Le film est une sorte d’hommage aux romans noirs (notamment ceux de Raymond Chandler), c’est-à-dire des récits dans lesquels le personnage principal se retrouve accusé de quelque chose qu’il n’a pas commis, ne comprend pas et est empêtré dans des situations épouvantables (se retrouvant accusé parfois de meurtres). On est entre l’ironie et la critique de société. Le récit, rythmé par une voix off, contribue au style du film noir. Les seconds rôles sont aussi très importants, donnant une certaine ampleur au récit. De nombreux interludes sont également présents, correspondant à des rêves que fait le Duc (on y voit notamment apparaître le dictateur Sadam Hussein), totalement surréaliste.

La bande originale du film est très riche, comprenant de nombreux titres, tels que The man in me de Bob Dylan, ou encore une reprise intéressante  (mais ça n’est pas la seule) de Hotel California, par les Gypsy Kings. Elle permet de resituer le récit, approximativement entre les années 60-70, lui donnant même un petit côté rétro. Les personnages sont accompagnés par la musique, comme si on leur avait donné un thème défini (un peu comme dans Star Wars).

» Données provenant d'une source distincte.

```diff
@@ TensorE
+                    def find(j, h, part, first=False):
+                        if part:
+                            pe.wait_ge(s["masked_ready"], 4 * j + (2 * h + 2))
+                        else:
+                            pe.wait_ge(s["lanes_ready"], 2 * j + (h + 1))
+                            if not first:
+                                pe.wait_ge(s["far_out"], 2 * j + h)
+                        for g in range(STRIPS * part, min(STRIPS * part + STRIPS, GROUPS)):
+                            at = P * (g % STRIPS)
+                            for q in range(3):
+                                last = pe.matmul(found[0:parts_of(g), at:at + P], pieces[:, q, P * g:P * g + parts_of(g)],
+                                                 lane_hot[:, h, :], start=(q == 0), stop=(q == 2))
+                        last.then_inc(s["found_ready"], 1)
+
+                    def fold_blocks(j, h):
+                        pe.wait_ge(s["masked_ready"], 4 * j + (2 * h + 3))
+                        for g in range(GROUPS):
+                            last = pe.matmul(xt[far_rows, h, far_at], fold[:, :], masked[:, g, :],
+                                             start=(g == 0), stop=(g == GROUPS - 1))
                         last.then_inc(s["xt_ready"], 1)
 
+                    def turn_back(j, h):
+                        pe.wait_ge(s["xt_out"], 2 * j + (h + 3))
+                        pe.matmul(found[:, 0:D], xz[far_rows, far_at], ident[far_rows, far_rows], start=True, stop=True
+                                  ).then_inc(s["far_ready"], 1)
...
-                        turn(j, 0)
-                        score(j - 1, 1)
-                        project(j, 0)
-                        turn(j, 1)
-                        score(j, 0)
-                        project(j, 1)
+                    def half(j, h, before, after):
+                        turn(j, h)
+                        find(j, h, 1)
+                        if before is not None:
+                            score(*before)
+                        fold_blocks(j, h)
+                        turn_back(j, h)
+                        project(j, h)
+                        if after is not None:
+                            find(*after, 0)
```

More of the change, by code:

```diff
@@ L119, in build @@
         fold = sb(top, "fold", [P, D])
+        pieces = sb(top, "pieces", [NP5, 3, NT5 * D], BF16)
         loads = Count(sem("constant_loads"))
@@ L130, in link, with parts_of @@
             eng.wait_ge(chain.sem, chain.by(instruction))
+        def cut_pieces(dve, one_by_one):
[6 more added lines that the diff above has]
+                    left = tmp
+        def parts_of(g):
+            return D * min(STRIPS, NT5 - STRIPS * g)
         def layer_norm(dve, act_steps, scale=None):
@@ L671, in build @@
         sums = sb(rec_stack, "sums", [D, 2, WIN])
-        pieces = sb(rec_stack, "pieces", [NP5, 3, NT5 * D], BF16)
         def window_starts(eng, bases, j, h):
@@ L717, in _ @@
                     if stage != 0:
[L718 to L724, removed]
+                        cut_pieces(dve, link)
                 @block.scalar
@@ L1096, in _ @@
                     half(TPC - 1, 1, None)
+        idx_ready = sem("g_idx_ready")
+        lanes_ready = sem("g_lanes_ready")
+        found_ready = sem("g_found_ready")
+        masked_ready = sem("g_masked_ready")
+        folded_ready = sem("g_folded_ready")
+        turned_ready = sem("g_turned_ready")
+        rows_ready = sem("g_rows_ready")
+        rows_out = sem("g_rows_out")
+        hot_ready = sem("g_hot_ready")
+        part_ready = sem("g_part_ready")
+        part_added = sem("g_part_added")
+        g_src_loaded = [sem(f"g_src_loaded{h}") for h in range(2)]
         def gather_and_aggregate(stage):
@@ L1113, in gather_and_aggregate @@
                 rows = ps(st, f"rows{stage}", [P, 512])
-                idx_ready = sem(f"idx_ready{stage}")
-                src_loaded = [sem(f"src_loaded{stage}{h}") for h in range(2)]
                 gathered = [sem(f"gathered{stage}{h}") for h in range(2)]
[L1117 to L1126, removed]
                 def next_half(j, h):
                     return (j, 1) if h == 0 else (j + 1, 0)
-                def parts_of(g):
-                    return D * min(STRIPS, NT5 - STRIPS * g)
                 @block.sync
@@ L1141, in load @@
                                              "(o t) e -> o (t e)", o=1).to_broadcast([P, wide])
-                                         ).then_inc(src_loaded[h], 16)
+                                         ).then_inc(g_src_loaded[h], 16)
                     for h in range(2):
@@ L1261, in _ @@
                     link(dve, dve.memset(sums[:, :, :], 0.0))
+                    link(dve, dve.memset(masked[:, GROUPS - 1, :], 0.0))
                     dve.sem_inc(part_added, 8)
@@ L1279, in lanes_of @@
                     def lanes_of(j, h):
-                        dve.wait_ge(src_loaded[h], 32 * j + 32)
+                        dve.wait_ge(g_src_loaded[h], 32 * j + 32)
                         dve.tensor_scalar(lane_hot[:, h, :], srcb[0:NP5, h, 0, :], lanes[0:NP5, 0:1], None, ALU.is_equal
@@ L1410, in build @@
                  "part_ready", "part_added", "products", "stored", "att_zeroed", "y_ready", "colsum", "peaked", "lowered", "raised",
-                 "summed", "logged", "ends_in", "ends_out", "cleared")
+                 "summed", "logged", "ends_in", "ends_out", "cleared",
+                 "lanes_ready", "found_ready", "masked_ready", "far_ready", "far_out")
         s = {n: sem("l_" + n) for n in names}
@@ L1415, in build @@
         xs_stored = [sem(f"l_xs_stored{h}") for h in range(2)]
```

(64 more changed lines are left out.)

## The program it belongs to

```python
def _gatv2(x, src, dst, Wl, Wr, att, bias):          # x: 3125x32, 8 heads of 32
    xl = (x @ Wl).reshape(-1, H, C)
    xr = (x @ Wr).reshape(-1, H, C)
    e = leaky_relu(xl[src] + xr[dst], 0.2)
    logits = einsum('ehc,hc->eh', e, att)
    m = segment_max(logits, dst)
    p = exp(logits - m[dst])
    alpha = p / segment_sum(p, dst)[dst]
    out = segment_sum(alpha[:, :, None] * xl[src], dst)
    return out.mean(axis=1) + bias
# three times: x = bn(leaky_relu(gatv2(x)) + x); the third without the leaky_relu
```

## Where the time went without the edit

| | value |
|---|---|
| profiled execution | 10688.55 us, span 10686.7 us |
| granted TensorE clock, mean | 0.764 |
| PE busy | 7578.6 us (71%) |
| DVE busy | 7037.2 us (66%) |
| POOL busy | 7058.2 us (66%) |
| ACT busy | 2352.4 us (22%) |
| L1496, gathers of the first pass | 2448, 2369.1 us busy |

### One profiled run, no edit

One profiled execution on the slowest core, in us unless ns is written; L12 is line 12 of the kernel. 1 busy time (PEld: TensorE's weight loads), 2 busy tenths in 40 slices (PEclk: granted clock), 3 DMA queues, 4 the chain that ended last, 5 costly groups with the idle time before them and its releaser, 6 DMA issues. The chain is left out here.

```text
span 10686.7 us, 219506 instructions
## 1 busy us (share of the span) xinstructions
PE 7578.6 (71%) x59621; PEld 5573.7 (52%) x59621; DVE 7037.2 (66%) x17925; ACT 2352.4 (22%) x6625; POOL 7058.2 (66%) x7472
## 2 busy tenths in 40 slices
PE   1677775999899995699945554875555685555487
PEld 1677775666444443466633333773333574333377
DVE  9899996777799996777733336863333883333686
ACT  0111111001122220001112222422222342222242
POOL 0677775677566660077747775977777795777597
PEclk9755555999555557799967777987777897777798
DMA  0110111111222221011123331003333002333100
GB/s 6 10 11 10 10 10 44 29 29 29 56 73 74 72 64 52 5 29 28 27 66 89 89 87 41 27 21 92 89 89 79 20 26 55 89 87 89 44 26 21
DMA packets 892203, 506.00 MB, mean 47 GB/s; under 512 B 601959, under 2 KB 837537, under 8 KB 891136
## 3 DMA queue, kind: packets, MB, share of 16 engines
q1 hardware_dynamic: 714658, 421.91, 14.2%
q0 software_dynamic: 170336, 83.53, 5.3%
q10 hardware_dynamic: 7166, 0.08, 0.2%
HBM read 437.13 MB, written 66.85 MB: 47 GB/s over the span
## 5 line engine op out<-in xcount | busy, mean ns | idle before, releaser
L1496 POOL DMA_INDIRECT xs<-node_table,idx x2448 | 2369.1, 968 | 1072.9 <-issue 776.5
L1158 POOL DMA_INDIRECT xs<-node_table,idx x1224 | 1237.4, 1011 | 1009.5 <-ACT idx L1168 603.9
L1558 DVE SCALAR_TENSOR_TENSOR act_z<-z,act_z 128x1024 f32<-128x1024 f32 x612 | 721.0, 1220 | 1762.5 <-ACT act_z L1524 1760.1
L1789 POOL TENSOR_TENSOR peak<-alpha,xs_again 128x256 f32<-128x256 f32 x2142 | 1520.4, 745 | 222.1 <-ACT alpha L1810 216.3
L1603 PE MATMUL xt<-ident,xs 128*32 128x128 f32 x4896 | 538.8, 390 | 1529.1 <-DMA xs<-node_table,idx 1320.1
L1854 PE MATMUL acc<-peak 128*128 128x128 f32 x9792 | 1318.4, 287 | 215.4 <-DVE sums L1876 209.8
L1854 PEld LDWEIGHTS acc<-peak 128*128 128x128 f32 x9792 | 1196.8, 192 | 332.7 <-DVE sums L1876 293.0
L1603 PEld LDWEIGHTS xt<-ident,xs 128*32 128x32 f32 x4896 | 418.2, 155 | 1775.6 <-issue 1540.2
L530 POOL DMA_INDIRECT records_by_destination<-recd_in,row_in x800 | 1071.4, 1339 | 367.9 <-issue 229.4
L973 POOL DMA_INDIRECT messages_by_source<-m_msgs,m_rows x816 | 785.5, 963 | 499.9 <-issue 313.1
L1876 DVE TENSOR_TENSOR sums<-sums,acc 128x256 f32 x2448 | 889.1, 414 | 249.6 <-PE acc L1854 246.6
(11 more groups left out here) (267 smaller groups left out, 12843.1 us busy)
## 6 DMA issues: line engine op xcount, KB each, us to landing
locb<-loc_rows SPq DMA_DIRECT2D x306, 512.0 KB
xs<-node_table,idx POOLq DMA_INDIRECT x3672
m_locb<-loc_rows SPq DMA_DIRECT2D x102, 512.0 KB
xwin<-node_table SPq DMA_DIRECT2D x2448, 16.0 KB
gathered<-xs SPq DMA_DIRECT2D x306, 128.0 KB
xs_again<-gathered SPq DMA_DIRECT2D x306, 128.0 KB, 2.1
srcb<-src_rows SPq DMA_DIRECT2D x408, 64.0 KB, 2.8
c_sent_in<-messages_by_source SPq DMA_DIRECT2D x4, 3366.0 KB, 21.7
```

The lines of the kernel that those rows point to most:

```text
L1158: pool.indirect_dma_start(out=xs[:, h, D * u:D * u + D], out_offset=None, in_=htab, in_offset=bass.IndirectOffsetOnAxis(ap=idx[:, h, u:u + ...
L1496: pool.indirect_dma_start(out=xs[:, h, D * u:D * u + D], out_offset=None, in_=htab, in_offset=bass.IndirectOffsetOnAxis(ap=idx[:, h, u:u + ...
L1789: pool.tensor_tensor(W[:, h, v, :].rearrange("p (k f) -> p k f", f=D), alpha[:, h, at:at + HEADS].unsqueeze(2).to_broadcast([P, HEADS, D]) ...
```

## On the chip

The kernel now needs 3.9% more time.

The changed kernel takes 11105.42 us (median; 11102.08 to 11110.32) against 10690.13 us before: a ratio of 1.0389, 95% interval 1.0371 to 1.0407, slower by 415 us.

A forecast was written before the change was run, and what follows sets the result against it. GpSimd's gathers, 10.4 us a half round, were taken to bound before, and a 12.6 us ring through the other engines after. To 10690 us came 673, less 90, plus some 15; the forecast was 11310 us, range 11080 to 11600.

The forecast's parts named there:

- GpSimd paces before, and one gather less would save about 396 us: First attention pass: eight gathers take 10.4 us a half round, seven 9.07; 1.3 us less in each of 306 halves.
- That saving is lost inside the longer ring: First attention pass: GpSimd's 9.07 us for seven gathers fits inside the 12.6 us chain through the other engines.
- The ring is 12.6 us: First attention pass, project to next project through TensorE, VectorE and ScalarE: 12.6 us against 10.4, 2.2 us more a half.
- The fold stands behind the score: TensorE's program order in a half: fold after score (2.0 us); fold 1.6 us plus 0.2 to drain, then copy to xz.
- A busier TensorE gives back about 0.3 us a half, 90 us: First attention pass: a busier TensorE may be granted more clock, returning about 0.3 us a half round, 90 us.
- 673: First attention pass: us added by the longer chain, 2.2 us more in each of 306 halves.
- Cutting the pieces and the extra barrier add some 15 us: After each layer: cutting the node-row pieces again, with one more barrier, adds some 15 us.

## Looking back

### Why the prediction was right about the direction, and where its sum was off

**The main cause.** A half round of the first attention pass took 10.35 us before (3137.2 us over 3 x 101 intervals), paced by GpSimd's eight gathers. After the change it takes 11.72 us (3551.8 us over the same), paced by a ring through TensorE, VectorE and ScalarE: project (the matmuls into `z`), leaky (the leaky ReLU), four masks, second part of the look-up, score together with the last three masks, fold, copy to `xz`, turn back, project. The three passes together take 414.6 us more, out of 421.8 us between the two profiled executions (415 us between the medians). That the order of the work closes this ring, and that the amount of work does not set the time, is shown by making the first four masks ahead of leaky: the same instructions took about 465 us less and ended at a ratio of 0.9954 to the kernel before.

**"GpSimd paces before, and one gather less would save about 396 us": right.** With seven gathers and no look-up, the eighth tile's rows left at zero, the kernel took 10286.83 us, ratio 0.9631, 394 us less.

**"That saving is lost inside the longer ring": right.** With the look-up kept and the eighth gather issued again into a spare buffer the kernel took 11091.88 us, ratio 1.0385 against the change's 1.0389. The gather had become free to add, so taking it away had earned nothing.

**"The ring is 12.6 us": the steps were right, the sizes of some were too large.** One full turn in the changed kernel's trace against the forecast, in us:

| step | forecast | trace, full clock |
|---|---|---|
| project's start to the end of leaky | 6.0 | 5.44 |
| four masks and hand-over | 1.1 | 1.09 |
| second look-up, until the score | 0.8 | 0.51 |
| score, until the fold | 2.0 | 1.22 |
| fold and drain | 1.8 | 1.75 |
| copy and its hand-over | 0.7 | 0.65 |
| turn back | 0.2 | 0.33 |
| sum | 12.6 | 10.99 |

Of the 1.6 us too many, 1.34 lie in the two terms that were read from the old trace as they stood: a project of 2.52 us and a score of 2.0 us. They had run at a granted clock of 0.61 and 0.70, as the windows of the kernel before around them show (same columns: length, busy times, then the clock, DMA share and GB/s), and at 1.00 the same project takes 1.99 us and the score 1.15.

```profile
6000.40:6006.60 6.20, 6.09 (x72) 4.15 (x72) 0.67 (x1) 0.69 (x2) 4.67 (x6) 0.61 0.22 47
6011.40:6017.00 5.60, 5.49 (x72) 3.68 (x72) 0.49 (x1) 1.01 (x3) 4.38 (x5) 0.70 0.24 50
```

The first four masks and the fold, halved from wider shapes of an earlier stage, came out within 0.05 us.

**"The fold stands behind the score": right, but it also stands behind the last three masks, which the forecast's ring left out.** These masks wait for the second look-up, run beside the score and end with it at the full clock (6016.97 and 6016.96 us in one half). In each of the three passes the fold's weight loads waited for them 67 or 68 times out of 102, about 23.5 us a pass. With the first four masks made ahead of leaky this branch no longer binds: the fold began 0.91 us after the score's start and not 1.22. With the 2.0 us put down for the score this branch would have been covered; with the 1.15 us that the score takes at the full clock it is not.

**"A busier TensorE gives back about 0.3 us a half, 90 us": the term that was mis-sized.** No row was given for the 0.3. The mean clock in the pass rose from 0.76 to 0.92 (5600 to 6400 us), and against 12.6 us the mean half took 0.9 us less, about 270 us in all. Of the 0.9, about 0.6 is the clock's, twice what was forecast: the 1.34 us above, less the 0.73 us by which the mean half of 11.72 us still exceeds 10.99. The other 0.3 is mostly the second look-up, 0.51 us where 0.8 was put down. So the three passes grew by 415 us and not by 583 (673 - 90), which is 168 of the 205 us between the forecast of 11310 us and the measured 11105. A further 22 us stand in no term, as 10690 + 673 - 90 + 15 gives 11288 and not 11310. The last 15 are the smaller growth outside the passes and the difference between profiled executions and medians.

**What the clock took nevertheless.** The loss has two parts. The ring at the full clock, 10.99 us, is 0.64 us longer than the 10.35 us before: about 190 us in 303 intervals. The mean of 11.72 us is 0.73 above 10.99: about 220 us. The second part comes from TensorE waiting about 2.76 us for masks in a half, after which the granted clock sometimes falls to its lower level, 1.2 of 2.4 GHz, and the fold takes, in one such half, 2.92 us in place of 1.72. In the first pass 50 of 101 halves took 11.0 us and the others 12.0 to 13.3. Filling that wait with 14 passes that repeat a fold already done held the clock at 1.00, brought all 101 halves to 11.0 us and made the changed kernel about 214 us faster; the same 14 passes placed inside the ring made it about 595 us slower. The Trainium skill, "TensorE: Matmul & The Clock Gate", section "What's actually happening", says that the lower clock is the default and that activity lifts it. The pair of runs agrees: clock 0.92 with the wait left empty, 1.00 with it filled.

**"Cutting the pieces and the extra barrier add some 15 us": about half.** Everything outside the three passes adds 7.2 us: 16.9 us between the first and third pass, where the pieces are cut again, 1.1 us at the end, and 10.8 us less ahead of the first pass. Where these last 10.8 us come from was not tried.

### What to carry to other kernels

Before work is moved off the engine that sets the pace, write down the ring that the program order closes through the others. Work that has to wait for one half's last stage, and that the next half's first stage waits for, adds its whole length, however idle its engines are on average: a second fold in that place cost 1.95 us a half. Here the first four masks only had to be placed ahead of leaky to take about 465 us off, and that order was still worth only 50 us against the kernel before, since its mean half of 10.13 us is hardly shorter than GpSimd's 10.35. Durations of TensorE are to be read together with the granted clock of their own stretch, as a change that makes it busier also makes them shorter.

Sous influence, The Big Lebowski est un grand film, posant la question du fait que chaque personne cherche presque toujours à profiter de l’autre (qui sera sans doute le parfait pigeon). À chacun de se faire son opinion sur l’attitude à avoir : faut-il être comme le Duc, sujet passif qui tend l’autre joue (et reste tout de même actif en faisant cela), ou comme Walter, qui préfère se battre ?  À voir ou à revoir (notre note : 8,5/10).